Prosa de feira não requer pressa. Exige paciência no ouvir as sabenças dos mais velhos. Os desaperreados em mundo marcado pela agonia do tempo ligeiro. Papo de feira é samba miudinho. Riscado com os pés no chão. Rosto coladinho. É o perder das horas. É o achar do riso do causo contado com a mais profunda convicção de fato testemunhado.
Ainda que inventado, vale
a versão derradeira. Remodelado pelo passar de boca em boca em outras feiras,
mastigado em puteiros de currutelas, assobiado em bares desprovidos de
estrelas, botequins sem tramelas.
Sob um calor de uns 40º,
na feira da 28, em Marabá, um conviva mandou a letra sobre macacos com malária.
Tudo sucedeu nos anos de 1980. O pai do cabra operava na frente de desmatamento,
técnica batizada por especialistas como supressão vegetal. Um mimo.
“No some home os macacos
tremiam de tanta febre que não conseguiam trepar nas árvores”, conta ele, que
estufava o peito coberto pela camisa do Paysandu, que acabara de levar uma
peia do Remo, 3x2, placar final.
Tempo de floresta. Tempo
de onça. Some home era uma denominação dada ao local onde era comum a presença
delas. Mas, também, local de execução de castanheiros que operaram na floresta
para oligarquias locais na coleta de frutos.
O trecho nos anos de 1980
era bem agitado. Garimpo de Serra de Pelada, edificação da barragem de Tucuruí,
ferrovia de Carajás, siderúrgicas, carvoarias. O comum era o peão correr em
várias frentes. Obras, fazendas, garimpos, pistolagem, alguns filiados na luta
pela terra.
Um dos proseadores é
natural das Gerais. Fez boa parte deste percurso labiríntico de sobrevivência na
fronteira distante. Correu Tucuruí. Sabe das tramas da Rua do Escorre Água, das
malárias e cloroquina, do DDT, de nuvens de carapanã, dos servidores da Sucam.
Ainda hoje um causo é
rememorado. Segundo a lenda, nestes dias, quando alguém com camisa com botões
aportava na cidade, os macacos acometidos por malária pulavam sobre o visitante
à caça dos botões calculando que era comprimido de cloroquina.
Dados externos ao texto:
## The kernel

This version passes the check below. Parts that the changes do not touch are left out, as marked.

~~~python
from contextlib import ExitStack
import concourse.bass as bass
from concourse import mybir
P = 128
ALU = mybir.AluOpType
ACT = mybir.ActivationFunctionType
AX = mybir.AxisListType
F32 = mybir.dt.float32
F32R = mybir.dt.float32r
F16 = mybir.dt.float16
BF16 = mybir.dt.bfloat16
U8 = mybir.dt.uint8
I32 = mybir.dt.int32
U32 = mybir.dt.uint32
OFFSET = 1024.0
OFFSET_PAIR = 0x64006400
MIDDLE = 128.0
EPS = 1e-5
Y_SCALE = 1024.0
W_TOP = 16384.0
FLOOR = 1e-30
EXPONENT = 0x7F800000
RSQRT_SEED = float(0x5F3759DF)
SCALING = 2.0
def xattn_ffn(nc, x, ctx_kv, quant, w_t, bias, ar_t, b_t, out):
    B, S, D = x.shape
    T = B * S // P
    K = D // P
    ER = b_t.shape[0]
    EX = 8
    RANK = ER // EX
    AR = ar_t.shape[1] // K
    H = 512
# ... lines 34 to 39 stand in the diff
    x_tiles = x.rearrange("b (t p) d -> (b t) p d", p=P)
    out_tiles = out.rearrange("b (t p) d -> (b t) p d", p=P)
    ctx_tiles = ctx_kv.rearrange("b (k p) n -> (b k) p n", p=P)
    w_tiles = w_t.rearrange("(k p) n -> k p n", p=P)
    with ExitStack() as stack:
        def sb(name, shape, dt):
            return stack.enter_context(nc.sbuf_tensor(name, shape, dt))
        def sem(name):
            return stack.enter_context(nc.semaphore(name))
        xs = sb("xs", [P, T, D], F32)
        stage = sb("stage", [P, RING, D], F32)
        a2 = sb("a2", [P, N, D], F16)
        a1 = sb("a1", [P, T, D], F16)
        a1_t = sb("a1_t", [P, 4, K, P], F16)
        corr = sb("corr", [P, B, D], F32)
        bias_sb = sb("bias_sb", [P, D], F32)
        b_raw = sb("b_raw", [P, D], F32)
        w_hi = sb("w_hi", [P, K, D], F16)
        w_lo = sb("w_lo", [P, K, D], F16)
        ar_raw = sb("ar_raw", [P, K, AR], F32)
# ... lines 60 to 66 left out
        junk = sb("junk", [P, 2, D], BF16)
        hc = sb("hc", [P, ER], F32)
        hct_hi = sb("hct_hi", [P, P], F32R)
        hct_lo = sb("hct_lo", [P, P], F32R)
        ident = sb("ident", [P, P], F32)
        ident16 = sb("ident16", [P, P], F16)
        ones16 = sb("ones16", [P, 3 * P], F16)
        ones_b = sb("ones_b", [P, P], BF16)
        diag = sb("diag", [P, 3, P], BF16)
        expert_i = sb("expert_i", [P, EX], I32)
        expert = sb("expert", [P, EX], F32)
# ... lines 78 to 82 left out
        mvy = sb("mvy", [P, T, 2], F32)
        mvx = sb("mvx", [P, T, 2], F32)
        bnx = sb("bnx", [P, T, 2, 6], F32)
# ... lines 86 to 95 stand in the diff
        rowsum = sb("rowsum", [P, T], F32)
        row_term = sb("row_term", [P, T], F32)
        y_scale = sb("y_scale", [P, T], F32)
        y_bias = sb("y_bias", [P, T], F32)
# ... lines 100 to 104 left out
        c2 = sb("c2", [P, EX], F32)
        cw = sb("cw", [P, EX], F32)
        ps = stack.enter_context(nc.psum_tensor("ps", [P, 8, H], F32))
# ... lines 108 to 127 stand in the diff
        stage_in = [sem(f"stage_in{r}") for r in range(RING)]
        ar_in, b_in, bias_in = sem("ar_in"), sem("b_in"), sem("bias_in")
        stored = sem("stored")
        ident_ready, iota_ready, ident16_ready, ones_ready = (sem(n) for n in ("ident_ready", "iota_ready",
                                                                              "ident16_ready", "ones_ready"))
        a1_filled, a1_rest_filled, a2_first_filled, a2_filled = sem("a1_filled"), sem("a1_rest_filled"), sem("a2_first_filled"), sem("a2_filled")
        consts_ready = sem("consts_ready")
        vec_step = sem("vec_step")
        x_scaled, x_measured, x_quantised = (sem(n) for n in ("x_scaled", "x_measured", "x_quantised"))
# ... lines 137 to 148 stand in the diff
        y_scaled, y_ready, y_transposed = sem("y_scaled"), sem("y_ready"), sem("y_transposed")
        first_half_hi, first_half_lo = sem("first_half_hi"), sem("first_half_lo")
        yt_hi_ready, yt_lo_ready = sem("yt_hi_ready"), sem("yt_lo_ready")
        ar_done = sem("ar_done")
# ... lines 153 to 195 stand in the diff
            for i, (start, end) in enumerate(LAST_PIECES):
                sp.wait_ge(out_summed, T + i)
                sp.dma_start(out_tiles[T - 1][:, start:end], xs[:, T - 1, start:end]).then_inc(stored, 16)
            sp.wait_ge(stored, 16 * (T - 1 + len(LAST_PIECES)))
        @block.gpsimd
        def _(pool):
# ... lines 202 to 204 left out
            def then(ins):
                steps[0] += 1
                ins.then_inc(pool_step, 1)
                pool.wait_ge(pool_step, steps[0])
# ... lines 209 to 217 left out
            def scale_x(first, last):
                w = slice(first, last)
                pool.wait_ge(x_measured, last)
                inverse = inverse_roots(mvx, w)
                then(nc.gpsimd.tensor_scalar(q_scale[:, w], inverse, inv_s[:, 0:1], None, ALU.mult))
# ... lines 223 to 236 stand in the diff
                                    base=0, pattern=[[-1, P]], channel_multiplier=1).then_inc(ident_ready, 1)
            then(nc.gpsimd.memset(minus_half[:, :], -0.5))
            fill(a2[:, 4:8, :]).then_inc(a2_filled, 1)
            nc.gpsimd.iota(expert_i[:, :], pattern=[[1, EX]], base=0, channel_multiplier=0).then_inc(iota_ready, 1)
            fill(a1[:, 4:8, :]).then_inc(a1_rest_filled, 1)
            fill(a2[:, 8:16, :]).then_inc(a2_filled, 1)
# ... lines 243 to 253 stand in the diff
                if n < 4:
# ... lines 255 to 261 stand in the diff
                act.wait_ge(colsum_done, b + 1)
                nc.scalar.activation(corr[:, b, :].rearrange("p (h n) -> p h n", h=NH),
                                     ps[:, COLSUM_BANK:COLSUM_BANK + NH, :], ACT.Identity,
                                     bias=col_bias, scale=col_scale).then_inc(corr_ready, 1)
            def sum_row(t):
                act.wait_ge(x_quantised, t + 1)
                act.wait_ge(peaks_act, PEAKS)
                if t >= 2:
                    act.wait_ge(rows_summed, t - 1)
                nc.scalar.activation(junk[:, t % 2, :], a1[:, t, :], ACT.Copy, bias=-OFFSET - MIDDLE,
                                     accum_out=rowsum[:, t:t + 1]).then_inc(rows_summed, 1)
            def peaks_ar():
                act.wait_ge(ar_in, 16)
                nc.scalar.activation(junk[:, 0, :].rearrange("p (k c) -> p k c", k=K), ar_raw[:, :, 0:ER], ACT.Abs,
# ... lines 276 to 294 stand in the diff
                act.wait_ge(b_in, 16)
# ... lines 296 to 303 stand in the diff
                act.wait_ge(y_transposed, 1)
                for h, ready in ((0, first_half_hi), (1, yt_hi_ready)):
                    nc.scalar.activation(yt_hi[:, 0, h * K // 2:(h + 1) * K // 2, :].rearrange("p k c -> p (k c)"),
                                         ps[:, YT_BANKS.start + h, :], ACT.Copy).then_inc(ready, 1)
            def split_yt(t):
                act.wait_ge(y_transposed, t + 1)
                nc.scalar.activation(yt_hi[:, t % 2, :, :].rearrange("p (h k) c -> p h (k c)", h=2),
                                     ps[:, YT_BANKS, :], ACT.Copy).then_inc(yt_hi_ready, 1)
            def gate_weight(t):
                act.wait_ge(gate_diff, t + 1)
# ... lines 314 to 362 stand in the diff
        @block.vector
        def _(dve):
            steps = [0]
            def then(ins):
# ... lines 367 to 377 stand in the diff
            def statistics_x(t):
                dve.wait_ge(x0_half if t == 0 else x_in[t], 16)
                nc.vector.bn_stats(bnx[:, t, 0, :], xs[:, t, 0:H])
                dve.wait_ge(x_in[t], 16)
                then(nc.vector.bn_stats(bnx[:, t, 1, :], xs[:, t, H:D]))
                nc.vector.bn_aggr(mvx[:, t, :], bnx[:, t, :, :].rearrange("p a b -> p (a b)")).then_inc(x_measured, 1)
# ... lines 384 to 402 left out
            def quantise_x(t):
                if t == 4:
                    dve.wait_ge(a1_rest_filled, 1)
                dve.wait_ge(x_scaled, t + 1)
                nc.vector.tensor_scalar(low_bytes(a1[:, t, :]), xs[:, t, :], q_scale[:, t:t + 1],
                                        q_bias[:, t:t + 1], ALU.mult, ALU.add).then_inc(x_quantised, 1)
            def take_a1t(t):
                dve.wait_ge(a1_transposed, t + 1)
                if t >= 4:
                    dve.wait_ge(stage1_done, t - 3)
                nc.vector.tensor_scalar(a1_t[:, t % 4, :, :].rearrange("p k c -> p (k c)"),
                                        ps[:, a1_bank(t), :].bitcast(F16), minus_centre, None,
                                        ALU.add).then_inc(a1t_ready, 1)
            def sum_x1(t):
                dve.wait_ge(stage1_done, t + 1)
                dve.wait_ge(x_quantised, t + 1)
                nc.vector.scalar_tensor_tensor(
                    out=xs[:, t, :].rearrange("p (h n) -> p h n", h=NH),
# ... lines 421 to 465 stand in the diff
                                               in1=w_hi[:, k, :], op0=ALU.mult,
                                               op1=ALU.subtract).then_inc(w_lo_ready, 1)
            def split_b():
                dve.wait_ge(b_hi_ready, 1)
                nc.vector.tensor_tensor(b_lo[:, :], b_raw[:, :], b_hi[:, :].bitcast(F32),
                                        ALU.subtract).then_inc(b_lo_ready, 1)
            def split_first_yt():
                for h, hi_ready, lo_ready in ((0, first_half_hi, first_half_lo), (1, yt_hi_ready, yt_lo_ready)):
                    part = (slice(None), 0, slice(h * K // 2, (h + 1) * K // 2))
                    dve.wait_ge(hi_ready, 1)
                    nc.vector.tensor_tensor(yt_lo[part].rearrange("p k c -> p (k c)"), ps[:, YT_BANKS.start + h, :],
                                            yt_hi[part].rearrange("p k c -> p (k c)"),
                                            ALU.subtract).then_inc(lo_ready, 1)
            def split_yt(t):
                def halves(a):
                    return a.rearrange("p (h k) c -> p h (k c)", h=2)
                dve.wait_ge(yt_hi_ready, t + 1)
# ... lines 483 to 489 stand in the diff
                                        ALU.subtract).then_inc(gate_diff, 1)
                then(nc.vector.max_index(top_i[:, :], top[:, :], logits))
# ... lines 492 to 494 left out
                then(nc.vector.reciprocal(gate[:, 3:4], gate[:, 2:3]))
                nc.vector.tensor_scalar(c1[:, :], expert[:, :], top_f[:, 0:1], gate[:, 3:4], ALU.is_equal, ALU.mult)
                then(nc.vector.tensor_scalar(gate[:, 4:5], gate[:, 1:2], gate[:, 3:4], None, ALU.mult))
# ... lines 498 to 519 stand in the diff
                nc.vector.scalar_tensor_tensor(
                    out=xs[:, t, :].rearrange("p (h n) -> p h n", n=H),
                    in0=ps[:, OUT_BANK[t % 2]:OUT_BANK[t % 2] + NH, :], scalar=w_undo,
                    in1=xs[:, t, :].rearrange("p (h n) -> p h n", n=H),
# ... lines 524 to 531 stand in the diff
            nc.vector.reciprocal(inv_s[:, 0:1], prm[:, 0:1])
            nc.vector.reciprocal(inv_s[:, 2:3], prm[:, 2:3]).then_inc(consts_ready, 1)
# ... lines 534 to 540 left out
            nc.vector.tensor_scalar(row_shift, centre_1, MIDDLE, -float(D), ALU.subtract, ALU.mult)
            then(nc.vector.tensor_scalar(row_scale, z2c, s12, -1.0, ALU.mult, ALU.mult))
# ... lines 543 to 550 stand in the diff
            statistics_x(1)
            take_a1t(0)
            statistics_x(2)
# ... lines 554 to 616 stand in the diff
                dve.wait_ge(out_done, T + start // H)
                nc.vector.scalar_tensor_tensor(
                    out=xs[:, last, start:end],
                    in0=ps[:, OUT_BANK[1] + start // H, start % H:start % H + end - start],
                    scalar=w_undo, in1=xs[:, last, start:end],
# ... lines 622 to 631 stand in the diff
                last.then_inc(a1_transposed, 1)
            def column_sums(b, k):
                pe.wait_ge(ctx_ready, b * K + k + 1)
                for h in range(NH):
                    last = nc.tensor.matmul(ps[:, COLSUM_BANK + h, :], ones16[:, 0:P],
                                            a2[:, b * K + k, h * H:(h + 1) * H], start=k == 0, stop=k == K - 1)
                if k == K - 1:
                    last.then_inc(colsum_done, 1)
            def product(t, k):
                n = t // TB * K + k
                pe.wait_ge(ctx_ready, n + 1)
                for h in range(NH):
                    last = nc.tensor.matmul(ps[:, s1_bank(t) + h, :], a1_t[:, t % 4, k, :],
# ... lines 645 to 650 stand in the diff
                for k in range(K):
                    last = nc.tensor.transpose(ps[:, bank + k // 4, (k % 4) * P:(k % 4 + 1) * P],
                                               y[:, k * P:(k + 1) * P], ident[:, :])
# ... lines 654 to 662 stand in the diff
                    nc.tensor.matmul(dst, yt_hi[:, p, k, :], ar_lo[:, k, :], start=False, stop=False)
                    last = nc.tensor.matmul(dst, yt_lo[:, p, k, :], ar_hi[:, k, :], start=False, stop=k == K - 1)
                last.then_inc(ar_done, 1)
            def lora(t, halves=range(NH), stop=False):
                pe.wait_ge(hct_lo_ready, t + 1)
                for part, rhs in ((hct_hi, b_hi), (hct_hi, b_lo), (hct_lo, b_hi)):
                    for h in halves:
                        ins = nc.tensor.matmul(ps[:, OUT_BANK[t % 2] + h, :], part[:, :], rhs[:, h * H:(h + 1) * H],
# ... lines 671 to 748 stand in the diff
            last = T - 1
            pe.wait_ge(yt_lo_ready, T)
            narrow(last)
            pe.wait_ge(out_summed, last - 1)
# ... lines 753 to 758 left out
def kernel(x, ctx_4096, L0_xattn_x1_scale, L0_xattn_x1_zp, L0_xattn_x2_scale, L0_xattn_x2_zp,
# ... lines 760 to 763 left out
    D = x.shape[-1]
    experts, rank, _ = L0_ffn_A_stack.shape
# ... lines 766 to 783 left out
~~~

Áridos anos de1980. O desmatamento
fazia festa. A ordem residia nesta prática. O civilizar assim era entendido. E,
a partir de tal angulação, a floresta cedeu lugar aos bois, às rodovias, às
hidroelétricas, à ferrovia, às fazendas, às siderúrgicas e às mineradoras. Coisa capital.
Perdi o pai de malária no
trecho de Ourilândia, Tucumã, conta um dos senhores. Naqueles tempos a
viagem durava dias. Tudo era mato. Bagulhos puxados pelas tropas de burros. A malária arrebenta o fígado. O peão é
obrigado a ficar sem tomar álcool. Desprovido de álcool na fronteira é provação divina.
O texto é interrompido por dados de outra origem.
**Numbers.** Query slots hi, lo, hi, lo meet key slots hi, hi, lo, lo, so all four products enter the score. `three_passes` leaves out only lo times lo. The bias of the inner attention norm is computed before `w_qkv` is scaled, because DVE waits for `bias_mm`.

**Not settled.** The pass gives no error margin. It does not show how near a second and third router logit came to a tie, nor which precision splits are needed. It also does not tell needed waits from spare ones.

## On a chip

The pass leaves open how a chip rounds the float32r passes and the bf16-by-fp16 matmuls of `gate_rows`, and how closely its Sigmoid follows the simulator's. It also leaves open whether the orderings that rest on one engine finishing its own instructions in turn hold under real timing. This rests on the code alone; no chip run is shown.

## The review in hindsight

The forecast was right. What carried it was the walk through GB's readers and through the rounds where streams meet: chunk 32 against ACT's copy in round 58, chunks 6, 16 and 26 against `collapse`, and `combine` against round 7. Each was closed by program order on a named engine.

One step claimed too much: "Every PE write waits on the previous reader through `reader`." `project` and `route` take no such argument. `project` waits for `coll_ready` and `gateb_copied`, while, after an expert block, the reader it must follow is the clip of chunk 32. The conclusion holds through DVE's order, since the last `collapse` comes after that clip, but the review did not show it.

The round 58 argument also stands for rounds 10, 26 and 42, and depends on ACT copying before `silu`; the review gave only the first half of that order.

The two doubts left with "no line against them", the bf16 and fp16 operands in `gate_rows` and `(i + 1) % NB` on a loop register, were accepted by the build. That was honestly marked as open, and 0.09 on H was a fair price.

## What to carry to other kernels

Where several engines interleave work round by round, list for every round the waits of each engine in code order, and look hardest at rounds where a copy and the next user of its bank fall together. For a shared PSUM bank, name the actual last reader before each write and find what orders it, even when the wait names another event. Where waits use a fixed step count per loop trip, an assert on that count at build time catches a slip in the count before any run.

O pai do rapaz foi desmatar
para projeto de mineração. Onça Puma.
Hoje, sob controle da Vale. Parada de níquel a expropriar camponeses e
indígenas. A treta tá na justiça.
O estranho se fez
presente em terra de ancestrais indígenas. Gavião, Xikrin, Kayapó, Parakanã e
Suruí cantavam aos deuses pela terra que um dia abrigou mognos e castanheiras.
A mata sucumbiu devorada
pela gula do grande capital com endosso federal. Com as matas, vão-se as
lendas, os encantados, a sabença ancestral. Os meninos de hoje desconhecem as
mandingas do curupira, do boi tatá, da cobra Norato e da mãe d’água. Menos ainda
sabem de causos.
Patentes, coturnos e
gandolas era a “ordem’ do dia. Ao espiar os diários eletrônicos atuais, tudo
soa como uma grande ironia.
Domingo. Dia de feira.
Pamonha. Milho verde. Prosa. Cerveja. Bunda de mulata. Muque de peão.